Journal Journal of Biological Chemistry
Volume (Issue) 297(2)
Page(s) 100977 - 100977
Title of proceedings Journal of Biological Chemistry
DOI 10.1016/j.jbc.2021.100977

Open Access

URL http://doi.org/10.1016/j.jbc.2021.100977
Type of Open Access Publisher (Gold Open Access)

Abstract

Many eukaryotic cell-surface proteins are posttranslationally modified by a glycosylphosphatidylinositol (GPI) moiety that anchors them to the cell membrane. The biosynthesis of GPI anchors is initiated in the endoplasmic reticulum by transfer of GlcNAc from UDP-GlcNAc to phosphatidylinositol.
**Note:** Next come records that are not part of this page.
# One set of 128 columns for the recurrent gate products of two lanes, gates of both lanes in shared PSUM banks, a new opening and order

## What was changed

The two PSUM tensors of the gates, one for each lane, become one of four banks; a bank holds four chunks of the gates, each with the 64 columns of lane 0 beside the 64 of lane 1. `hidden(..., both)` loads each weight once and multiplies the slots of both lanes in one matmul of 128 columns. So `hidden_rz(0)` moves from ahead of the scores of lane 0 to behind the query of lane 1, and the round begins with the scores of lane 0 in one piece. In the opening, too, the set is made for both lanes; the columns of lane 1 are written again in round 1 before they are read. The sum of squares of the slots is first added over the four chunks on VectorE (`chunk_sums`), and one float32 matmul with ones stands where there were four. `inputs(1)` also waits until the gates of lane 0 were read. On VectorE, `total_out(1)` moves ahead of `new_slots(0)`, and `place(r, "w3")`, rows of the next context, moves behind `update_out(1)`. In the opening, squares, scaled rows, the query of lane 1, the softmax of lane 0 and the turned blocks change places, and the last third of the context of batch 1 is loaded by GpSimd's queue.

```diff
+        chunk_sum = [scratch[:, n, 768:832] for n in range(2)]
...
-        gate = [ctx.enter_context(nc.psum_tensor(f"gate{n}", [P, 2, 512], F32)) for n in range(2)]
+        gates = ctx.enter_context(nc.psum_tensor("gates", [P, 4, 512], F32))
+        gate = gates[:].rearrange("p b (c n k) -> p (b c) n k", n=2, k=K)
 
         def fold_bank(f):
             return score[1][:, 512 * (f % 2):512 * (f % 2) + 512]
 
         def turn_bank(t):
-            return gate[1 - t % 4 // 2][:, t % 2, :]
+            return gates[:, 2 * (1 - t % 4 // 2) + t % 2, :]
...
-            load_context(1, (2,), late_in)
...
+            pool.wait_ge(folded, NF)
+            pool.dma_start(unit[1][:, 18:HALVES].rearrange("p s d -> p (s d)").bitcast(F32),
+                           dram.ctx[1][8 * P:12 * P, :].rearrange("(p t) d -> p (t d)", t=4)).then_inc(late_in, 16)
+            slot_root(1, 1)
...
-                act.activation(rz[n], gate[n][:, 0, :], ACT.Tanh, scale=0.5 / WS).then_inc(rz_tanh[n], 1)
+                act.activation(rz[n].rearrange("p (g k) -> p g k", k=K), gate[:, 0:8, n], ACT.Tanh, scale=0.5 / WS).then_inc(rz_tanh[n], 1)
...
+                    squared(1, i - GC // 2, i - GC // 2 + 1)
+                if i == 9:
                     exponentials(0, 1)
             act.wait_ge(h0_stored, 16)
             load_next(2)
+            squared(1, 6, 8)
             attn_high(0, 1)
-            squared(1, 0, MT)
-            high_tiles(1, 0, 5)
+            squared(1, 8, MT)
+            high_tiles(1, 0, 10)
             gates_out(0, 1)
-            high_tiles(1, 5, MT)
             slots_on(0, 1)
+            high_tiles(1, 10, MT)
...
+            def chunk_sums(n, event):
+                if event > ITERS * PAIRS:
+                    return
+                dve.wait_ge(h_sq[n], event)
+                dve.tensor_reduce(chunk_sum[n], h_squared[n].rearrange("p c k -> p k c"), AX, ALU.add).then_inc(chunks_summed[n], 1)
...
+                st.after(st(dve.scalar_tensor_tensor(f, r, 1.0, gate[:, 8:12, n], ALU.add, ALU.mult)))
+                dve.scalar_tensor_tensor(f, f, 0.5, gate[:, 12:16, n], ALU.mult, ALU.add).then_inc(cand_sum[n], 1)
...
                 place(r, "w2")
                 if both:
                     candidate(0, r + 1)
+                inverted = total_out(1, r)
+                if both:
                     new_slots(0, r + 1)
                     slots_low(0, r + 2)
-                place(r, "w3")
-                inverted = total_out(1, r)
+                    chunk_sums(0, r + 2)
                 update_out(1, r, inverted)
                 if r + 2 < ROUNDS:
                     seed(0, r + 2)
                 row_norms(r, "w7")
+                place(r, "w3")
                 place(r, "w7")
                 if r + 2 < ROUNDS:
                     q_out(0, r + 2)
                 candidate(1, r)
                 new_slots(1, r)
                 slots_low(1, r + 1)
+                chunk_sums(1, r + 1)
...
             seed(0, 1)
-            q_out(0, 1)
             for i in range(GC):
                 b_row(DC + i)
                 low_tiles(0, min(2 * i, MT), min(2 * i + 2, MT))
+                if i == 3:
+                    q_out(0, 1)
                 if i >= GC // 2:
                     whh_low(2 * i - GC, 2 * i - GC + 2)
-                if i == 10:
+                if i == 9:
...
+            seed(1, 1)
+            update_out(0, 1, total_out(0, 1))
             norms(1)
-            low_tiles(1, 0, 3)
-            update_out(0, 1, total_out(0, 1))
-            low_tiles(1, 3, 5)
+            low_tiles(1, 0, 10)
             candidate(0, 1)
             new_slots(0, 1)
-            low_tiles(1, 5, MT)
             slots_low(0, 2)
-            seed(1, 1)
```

This reaction is catalyzed by GPI GlcNAc transferase, a multisubunit complex comprising the catalytic subunit Gpi3/PIG-A as well as at least five other subunits, including the hydrophobic protein Gpi2, which is essential for the activity of the complex in yeast and mammals, but the function of which is not known. To investigate the role of Gpi2, we exploited Trypanosoma brucei (Tb), an early diverging eukaryote and important model organism that initially provided the first insights into GPI structure and biosynthesis. We generated insect-stage (procyclic) trypanosomes that lack TbGPI2 and found that in TbGPI2-null parasites, (i) GPI GlcNAc transferase activity is reduced, but not lost, in contrast with yeast and human cells, (ii) the GPI GlcNAc transferase complex persists, but its architecture is affected, with loss of at least the TbGPI1 subunit, and (iii) the GPI anchors of procyclins, the major surface proteins, are underglycosylated when compared with their WT counterparts, indicating the importance of TbGPI2 for reactions that occur in the Golgi apparatus. Immunofluorescence microscopy localized TbGPI2 not only to the endoplasmic reticulum but also to the Golgi apparatus, suggesting that in addition to its expected function as a subunit of the GPI GlcNAc transferase complex, TbGPI2 may have an enigmatic noncanonical role in Golgi-localized GPI anchor modification in trypanosomes.